A Pure Tone at Any Frequency
440 Hz. That’s concert pitch A. Every orchestra in the world tunes to it. If you need that tone, or any frequency between 20 Hz and 20,000 Hz, this tool generates it right in your browser.
Pick the frequency, pick the waveform, hit play. The Web Audio API synthesizes the sound locally. Nothing gets sent to a server. Nothing gets downloaded.
Four Waveforms
- Sine: a pure, clean tone. No harmonics, no buzz. This is what you want for tuning and testing.
- Square: hollow and buzzy, like an old 8-bit video game. Rich in odd harmonics.
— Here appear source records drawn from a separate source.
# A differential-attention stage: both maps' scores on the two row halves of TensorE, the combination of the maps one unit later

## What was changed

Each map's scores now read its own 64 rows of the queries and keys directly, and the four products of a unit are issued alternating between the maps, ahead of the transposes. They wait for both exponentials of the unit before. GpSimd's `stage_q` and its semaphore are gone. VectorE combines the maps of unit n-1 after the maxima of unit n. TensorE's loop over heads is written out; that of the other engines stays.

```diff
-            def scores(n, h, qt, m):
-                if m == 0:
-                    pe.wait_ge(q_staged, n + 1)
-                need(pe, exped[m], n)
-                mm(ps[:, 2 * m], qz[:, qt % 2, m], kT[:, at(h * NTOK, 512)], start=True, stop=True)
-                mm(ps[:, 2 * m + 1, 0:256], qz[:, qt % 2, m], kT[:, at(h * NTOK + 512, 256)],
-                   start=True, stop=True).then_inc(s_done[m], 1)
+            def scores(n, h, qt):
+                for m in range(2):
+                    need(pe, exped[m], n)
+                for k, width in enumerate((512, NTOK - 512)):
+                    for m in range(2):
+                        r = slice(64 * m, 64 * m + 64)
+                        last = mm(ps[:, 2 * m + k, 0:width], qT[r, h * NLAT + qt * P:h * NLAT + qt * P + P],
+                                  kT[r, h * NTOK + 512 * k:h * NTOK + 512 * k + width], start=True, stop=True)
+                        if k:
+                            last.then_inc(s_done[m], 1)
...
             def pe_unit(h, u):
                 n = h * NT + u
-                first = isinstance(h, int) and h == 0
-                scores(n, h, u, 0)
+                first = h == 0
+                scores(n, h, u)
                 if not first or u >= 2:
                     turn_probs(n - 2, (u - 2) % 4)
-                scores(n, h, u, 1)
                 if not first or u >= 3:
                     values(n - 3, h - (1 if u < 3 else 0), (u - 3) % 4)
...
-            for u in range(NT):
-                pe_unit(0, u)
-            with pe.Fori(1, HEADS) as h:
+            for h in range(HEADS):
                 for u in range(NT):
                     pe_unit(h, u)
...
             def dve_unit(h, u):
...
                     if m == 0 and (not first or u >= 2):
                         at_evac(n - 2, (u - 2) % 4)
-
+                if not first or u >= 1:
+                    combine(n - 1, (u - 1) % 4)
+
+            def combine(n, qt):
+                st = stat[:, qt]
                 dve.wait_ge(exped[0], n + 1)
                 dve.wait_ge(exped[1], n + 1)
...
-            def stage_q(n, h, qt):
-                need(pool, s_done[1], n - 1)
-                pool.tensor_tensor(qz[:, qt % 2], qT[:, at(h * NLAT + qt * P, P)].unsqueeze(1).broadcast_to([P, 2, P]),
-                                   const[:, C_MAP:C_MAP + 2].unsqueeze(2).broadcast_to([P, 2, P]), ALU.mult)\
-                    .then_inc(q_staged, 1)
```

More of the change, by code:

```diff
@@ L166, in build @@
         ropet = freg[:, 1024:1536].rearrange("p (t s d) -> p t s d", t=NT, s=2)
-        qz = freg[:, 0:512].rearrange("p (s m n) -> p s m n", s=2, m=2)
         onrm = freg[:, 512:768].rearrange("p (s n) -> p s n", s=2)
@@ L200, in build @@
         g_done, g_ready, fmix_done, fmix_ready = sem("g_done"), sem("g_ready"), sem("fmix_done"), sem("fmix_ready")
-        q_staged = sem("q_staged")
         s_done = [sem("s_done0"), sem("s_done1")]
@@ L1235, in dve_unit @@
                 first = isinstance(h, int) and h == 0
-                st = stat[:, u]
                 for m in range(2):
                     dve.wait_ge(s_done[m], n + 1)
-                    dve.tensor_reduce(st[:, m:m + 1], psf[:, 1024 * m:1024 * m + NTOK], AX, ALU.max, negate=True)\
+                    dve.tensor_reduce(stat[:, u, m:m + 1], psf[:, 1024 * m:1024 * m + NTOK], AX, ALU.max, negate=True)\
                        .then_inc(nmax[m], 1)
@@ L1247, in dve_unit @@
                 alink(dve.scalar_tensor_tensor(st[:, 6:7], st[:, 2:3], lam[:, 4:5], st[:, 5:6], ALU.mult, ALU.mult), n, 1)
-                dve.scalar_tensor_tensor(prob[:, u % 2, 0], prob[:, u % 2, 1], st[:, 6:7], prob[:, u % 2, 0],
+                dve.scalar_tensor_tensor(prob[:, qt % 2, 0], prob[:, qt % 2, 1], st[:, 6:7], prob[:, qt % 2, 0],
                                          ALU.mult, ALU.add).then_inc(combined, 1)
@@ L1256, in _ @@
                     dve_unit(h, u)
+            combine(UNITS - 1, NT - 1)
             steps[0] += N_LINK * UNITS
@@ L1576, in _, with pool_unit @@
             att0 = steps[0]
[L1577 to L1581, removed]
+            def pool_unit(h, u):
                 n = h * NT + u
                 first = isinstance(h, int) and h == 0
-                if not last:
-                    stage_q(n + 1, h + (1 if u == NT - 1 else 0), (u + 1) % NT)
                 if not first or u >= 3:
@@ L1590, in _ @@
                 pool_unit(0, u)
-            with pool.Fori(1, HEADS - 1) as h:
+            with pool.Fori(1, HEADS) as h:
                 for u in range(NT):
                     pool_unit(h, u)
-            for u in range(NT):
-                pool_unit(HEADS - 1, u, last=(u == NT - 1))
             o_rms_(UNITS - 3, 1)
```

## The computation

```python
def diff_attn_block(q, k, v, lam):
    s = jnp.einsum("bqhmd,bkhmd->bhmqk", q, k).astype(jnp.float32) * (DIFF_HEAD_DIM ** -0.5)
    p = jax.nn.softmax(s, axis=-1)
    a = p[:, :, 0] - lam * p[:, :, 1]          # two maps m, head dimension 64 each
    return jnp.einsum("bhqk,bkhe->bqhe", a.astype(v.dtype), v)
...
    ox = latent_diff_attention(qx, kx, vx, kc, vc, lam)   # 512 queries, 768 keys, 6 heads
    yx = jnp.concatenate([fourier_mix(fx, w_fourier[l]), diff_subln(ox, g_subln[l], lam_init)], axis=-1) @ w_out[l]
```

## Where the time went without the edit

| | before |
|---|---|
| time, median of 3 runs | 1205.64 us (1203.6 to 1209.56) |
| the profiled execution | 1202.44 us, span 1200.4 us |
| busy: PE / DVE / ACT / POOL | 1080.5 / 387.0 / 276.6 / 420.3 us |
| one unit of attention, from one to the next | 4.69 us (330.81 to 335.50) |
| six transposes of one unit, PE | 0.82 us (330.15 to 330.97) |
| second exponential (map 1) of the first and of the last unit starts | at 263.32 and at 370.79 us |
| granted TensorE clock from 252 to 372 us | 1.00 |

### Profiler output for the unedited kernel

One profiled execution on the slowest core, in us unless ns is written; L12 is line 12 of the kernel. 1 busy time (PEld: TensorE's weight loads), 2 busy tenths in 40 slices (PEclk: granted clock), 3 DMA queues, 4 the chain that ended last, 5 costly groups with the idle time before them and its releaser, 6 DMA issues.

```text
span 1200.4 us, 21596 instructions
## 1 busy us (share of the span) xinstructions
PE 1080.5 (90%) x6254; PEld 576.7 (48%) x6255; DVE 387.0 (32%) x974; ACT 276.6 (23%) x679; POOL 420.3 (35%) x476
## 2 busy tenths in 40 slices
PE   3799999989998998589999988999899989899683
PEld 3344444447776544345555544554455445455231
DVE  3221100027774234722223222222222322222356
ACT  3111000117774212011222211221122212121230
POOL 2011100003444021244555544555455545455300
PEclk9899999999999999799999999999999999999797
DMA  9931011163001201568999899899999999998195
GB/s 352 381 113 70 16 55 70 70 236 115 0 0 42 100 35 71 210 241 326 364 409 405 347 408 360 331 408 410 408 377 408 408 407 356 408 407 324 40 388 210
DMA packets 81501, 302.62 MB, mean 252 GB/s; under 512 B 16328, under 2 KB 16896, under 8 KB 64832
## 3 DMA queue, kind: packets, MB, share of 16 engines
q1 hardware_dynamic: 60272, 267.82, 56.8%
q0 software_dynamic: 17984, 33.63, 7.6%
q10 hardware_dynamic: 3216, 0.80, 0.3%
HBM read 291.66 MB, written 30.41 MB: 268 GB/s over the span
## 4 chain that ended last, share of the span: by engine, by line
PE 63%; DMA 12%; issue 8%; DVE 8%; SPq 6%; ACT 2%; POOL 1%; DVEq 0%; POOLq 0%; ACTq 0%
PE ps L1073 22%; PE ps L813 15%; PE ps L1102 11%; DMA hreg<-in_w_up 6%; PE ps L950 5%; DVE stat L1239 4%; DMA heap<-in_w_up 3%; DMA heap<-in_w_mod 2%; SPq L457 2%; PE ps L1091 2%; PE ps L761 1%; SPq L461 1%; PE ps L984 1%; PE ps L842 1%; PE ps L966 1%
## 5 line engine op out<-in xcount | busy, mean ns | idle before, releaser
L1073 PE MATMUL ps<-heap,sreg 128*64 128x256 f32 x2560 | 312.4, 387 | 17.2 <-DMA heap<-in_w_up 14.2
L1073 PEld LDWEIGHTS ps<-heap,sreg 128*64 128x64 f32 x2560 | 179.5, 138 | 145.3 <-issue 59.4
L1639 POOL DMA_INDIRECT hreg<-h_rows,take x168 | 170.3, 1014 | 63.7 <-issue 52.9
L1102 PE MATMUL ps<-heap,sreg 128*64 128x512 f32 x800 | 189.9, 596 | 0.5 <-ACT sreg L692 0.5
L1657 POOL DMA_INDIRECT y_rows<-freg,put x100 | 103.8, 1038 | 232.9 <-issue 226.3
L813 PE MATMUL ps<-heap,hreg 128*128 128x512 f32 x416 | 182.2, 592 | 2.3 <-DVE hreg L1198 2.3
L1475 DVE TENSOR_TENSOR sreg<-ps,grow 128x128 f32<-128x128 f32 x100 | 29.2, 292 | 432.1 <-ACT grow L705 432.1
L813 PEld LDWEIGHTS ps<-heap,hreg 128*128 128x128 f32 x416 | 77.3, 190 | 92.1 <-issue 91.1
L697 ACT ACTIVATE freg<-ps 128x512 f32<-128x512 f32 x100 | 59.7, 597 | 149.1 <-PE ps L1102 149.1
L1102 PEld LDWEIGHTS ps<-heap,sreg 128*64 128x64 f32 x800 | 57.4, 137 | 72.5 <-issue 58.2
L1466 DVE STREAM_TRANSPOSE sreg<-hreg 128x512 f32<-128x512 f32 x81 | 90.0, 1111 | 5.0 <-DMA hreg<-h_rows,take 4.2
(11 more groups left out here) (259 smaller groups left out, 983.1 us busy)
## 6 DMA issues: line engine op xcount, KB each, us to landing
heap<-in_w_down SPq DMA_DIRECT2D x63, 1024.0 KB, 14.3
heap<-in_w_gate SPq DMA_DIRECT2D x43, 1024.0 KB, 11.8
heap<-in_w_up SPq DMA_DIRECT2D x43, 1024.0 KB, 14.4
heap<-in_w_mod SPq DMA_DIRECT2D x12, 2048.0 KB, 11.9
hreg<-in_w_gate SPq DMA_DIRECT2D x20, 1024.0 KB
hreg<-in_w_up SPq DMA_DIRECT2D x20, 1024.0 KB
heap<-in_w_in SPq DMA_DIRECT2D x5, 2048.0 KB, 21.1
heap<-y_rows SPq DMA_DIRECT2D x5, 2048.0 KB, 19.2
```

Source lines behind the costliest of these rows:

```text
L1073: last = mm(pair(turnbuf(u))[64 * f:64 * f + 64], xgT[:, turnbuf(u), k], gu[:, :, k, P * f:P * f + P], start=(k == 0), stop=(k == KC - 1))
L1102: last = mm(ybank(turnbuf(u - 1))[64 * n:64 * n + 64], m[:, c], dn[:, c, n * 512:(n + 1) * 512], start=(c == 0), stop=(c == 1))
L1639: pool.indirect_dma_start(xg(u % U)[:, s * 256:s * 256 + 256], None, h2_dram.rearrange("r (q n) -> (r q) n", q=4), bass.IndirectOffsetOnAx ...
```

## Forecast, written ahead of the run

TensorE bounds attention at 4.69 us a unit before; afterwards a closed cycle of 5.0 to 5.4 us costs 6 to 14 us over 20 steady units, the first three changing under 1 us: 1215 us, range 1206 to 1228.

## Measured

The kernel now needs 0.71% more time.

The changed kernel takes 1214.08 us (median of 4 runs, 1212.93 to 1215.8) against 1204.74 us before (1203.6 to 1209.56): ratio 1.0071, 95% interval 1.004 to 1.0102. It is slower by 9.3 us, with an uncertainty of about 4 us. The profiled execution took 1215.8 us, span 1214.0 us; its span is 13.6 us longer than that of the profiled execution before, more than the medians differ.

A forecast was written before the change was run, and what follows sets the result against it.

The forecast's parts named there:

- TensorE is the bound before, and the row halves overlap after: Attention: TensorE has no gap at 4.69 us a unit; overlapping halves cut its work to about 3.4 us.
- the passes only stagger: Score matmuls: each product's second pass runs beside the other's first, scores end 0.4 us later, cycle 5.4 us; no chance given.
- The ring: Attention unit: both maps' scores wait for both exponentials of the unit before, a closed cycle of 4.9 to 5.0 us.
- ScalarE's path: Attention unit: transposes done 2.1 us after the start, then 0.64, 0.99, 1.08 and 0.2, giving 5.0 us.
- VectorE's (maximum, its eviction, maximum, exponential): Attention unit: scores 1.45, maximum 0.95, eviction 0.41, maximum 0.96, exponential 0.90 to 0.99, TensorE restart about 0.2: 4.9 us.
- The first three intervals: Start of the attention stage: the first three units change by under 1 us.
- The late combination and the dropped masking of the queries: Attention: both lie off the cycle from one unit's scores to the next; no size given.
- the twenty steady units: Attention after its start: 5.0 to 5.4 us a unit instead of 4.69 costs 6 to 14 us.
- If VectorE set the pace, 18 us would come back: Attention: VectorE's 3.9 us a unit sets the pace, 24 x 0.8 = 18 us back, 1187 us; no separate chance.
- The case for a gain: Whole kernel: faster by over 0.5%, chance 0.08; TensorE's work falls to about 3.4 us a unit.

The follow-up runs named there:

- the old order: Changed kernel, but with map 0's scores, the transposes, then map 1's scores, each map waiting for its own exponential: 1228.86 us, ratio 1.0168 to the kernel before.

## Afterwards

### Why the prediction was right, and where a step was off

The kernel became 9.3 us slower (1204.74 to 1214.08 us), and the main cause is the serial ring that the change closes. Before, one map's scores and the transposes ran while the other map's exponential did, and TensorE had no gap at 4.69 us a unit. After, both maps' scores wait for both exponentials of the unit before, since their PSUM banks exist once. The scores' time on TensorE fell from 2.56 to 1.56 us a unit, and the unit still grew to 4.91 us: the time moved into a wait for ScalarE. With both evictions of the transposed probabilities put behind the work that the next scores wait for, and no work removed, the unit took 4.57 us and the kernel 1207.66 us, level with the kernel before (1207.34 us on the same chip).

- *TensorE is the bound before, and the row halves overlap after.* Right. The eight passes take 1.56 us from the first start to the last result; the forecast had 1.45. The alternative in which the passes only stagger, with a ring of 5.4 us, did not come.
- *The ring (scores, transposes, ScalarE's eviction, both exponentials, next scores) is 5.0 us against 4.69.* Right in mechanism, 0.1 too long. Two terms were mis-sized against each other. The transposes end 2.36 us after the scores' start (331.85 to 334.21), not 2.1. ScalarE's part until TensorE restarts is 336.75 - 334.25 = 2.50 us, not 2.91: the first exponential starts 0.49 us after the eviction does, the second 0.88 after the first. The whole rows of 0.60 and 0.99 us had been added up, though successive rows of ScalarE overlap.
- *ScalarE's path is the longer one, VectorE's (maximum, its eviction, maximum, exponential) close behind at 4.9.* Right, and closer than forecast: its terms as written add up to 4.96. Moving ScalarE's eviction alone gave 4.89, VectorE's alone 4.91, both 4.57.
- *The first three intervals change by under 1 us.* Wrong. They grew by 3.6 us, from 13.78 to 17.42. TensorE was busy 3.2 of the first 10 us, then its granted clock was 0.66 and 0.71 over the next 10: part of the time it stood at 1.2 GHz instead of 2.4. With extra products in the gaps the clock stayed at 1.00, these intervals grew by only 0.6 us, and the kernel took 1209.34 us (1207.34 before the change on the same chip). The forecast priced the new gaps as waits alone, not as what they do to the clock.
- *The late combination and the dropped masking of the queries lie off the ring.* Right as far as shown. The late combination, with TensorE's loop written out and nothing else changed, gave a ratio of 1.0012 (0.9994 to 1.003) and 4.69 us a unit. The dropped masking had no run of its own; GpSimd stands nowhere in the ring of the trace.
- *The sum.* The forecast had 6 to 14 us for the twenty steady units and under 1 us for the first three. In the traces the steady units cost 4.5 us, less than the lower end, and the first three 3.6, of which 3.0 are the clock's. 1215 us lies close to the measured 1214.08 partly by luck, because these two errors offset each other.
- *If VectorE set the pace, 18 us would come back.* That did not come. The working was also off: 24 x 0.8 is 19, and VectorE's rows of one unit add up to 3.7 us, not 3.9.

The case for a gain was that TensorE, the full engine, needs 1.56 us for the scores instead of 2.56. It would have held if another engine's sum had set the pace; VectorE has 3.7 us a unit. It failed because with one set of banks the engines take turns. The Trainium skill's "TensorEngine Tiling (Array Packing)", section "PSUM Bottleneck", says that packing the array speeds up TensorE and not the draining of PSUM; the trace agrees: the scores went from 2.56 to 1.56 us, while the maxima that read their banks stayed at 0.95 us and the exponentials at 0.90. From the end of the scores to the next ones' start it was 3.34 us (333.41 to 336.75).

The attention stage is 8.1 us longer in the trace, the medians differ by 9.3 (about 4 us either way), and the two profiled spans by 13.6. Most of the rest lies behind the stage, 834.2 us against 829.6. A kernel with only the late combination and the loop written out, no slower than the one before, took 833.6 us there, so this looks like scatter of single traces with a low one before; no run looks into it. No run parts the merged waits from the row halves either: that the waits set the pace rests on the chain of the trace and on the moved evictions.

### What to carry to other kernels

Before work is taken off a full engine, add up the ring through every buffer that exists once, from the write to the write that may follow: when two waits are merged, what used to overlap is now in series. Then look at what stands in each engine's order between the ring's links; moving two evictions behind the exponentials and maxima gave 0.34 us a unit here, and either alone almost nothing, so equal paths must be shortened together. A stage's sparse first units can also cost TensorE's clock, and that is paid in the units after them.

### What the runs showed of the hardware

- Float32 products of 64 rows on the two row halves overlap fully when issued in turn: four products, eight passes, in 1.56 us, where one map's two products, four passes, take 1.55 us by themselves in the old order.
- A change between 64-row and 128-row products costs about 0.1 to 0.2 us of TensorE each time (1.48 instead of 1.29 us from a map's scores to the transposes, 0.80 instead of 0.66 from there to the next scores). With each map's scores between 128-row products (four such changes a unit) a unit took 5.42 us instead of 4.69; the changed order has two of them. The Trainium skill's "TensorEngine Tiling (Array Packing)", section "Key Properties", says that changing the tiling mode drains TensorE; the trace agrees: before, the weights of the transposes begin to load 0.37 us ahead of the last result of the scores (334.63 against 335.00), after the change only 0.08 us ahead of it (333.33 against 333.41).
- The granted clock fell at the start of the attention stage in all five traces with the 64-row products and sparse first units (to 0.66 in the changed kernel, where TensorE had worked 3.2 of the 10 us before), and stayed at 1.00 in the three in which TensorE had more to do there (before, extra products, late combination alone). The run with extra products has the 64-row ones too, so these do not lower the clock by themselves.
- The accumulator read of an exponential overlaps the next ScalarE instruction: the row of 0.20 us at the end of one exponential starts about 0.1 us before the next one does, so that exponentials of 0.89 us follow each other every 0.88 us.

- Sawtooth: bright and aggressive, containing all harmonics. Think of a bowed violin string cranked through a distortion pedal.
- Triangle: softer version of square. Still odd harmonics only, but at lower amplitudes. Sounds a bit like a distant flute.
If those descriptions don’t mean much to you, just click through them while a tone is playing. You’ll hear the difference immediately.
How To
- Set the frequency with the slider or click a quick note button (A4 = 440 Hz, C4 = 261.63 Hz).
- Pick a waveform.
- Adjust volume.
- Click Play Tone. Click Stop when you’re done.
What People Actually Use This For
Tuning instruments by ear. Click the A4 button, get a 440 Hz sine tone, tune your A string to match. Old school, but it works. Some players prefer tuning by ear over a tuner because it trains your sense of pitch.
Testing speakers and headphones. Sweep slowly from 20 Hz up to 20,000 Hz. Listen for dead spots (frequencies that seem quiet or missing), distortion, or physical rattling from your speaker enclosure. A good pair of headphones should reproduce the full range evenly. Your laptop speakers won’t, they typically roll off below 100-200 Hz.
Checking your own hearing. Start at 1,000 Hz and go up. Most adults can’t hear above 15,000-17,000 Hz, and it gets worse with age. This isn’t a medical test, your results depend on your speakers, room noise, and volume, but it gives you a rough idea. See an audiologist for the real thing.
Learning about synthesis. If you’re getting into electronic music production, understanding waveforms is fundamental. Play a sine wave, then switch to square, then sawtooth. Hear how each one sounds different at the same frequency. That’s harmonics at work, the core concept behind every synthesizer.
Tinnitus masking. Some people find that playing an external tone near their tinnitus frequency provides temporary relief. Dial in the frequency with the slider and see if it helps. This isn’t medical advice, talk to an audiologist.
Physics class demos. Frequency, pitch, amplitude, harmonics, the audible spectrum, all of these concepts are easier to teach when students can actually hear them. A tone generator is a standard classroom tool for a reason.
For keeping time during music practice, the Metronome is right here on Toolsvu. To find the BPM of a song, the BPM Detector handles that.
FAQ
What are the waveforms in simple terms? Sine = smooth and pure. Square = buzzy and retro. Sawtooth = bright and harsh. Triangle = mellow and flute-like.
Can I test my hearing with this? Roughly, yes, but it’s not a clinical hearing test. Your results are affected by speaker quality, ambient noise, and volume settings. It’s a fun experiment, not a diagnosis.
Does anything leave my browser? Nothing. The Web Audio API generates sound locally. Zero network traffic.
Why can’t I hear above 16,000 Hz? Age-related hearing loss is completely normal. The hair cells in your inner ear that detect high frequencies are the first to degrade. Most adults over 30 can’t hear much above 16 kHz.
Can I play chords or multiple tones? One tone at a time with this tool. For multi-voice synthesis, you’d need a proper DAW like Ableton or a web-based synth.